START Source records
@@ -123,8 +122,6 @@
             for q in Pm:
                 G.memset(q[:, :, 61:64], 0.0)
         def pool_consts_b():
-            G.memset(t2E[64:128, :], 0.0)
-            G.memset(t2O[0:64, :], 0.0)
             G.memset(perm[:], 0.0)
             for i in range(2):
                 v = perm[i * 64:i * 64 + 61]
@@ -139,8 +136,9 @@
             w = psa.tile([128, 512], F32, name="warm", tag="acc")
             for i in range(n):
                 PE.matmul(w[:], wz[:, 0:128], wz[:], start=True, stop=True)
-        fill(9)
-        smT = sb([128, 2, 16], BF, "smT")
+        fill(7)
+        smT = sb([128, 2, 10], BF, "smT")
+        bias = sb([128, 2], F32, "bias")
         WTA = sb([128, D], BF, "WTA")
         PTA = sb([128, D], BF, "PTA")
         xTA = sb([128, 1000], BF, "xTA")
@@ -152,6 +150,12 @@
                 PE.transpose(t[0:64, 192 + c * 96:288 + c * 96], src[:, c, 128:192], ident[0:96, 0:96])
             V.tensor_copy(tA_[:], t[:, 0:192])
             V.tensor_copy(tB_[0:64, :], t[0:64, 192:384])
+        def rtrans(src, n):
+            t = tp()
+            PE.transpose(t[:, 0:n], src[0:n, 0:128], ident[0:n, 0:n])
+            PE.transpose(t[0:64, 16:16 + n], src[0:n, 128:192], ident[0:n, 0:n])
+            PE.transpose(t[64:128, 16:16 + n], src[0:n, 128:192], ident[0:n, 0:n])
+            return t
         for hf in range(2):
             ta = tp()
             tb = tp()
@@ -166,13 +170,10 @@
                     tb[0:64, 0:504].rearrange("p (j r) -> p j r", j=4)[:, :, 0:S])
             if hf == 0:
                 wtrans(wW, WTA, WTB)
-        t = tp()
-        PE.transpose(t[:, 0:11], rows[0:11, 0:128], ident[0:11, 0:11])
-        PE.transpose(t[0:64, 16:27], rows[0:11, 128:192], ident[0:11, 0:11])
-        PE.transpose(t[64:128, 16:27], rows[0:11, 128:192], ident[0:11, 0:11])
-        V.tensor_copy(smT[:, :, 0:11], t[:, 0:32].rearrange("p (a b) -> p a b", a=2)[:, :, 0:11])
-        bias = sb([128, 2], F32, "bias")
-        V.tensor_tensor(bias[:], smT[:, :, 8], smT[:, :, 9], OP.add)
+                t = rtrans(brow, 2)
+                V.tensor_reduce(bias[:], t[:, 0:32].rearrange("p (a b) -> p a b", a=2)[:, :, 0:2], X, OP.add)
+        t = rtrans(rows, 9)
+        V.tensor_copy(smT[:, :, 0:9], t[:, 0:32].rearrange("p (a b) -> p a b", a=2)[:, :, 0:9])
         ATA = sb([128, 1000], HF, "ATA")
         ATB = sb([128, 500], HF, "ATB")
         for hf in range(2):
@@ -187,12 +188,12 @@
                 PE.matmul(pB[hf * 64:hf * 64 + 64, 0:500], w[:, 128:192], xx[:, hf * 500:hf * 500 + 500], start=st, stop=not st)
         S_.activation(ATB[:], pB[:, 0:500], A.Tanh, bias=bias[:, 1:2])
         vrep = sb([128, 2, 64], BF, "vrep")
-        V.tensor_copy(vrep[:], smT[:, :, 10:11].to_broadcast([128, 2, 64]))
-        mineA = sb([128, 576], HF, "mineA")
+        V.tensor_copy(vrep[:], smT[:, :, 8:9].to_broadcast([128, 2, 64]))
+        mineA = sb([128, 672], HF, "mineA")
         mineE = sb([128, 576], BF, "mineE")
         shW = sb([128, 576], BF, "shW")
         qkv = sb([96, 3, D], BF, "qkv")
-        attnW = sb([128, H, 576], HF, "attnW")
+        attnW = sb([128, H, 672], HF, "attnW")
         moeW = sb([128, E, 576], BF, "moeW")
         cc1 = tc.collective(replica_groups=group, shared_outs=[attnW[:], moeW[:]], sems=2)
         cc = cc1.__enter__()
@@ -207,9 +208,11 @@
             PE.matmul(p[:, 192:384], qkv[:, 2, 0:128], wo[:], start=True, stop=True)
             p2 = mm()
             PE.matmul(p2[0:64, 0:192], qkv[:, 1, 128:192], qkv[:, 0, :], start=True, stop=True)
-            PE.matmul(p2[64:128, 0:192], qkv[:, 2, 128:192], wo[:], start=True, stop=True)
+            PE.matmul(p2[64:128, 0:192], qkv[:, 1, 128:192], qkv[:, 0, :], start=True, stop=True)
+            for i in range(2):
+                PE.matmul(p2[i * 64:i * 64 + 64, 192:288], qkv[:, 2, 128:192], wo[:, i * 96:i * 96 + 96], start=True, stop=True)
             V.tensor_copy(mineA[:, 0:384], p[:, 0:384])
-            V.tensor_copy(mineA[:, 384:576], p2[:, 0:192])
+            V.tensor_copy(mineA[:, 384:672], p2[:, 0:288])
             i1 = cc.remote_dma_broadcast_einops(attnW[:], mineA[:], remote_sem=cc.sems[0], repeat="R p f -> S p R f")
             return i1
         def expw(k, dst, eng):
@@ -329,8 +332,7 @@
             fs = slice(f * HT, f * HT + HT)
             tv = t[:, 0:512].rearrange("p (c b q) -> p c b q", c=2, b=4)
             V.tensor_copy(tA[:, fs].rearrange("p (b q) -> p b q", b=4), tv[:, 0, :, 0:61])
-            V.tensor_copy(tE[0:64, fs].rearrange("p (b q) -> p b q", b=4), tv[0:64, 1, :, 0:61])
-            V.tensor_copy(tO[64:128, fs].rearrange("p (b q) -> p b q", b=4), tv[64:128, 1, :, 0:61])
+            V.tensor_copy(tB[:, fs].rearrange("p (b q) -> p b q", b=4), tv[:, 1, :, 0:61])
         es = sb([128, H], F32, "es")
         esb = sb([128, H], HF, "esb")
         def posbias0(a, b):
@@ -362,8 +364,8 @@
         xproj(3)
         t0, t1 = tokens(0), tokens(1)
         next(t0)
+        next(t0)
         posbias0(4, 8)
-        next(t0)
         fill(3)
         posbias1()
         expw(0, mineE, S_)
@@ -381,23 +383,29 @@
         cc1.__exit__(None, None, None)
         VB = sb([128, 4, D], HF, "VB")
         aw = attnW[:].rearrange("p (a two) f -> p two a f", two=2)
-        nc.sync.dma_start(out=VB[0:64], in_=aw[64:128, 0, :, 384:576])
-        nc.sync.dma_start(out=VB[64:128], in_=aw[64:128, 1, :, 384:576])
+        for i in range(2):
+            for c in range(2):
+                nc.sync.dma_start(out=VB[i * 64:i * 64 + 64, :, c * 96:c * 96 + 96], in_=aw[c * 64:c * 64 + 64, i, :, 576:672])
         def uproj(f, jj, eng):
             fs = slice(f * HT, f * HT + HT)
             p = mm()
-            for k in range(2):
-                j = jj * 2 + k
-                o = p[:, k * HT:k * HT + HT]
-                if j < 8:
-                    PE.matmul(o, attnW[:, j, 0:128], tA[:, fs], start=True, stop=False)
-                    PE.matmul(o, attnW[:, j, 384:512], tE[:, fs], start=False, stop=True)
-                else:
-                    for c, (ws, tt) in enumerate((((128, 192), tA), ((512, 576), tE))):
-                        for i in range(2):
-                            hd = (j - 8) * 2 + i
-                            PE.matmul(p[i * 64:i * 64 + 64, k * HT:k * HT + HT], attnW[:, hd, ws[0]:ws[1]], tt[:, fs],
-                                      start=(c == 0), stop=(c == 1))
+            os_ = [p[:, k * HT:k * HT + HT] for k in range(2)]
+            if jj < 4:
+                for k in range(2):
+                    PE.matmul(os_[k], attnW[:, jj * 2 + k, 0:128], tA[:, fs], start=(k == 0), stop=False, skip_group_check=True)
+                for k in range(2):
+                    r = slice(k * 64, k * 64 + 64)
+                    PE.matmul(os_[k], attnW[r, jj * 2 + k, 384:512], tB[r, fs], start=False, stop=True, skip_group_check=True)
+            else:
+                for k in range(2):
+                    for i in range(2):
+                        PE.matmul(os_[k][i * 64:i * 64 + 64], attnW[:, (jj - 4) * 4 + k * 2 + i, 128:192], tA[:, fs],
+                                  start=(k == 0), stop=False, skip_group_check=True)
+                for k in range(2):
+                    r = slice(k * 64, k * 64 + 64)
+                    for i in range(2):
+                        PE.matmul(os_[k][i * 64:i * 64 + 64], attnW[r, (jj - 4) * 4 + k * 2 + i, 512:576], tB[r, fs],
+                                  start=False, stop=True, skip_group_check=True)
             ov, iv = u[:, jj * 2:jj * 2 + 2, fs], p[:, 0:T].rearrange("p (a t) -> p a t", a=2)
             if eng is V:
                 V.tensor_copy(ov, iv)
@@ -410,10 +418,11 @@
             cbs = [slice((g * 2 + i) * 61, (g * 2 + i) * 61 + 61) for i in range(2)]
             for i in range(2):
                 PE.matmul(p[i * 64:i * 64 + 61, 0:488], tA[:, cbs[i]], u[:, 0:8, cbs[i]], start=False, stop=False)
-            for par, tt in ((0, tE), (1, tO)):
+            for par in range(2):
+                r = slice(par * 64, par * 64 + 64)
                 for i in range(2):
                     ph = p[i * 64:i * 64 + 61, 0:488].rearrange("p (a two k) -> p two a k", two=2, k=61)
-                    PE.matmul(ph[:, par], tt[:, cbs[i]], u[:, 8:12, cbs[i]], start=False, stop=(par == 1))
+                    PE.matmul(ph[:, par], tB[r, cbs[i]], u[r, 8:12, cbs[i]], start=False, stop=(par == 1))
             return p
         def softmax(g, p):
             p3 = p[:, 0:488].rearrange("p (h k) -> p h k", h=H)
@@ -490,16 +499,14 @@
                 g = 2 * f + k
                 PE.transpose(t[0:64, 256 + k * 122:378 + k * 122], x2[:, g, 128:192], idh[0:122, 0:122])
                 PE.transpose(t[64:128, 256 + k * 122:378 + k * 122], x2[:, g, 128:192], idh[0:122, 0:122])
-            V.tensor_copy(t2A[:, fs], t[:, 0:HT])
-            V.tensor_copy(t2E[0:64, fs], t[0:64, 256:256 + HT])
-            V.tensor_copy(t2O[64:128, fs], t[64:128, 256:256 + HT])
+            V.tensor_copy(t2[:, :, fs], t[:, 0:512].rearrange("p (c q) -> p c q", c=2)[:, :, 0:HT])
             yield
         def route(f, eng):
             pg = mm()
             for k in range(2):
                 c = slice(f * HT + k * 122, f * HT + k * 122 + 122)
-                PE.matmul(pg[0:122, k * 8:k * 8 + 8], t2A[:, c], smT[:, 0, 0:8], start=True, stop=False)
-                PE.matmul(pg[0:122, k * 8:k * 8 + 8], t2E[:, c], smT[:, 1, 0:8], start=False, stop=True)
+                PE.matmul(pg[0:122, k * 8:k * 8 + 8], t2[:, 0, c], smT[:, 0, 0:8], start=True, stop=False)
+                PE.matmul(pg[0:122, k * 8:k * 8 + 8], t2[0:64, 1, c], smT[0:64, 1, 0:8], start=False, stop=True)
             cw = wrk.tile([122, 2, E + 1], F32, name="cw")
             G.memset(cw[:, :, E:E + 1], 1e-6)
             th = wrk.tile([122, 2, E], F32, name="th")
END Source records
* _Aim of the task_
Give back, exactly as written, the stretch from the line with "G.memset(t2E[64:128, :], 0.0)" through the line with "V.tensor_copy(tB_[0:64, :], t[0:64, 192:384])", and no other lines from the records above.

* _Problem solution_
-            G.memset(t2E[64:128, :], 0.0)
-            G.memset(t2O[0:64, :], 0.0)
             G.memset(perm[:], 0.0)
             for i in range(2):
                 v = perm[i * 64:i * 64 + 61]
@@ -139,8 +136,9 @@
             w = psa.tile([128, 512], F32, name="warm", tag="acc")
             for i in range(n):
                 PE.matmul(w[:], wz[:, 0:128], wz[:], start=True, stop=True)
-        fill(9)
-        smT = sb([128, 2, 16], BF, "smT")
+        fill(7)
+        smT = sb([128, 2, 10], BF, "smT")
+        bias = sb([128, 2], F32, "bias")
         WTA = sb([128, D], BF, "WTA")
         PTA = sb([128, D], BF, "PTA")
         xTA = sb([128, 1000], BF, "xTA")
@@ -152,6 +150,12 @@
                 PE.transpose(t[0:64, 192 + c * 96:288 + c * 96], src[:, c, 128:192], ident[0:96, 0:96])
             V.tensor_copy(tA_[:], t[:, 0:192])
             V.tensor_copy(tB_[0:64, :], t[0:64, 192:384])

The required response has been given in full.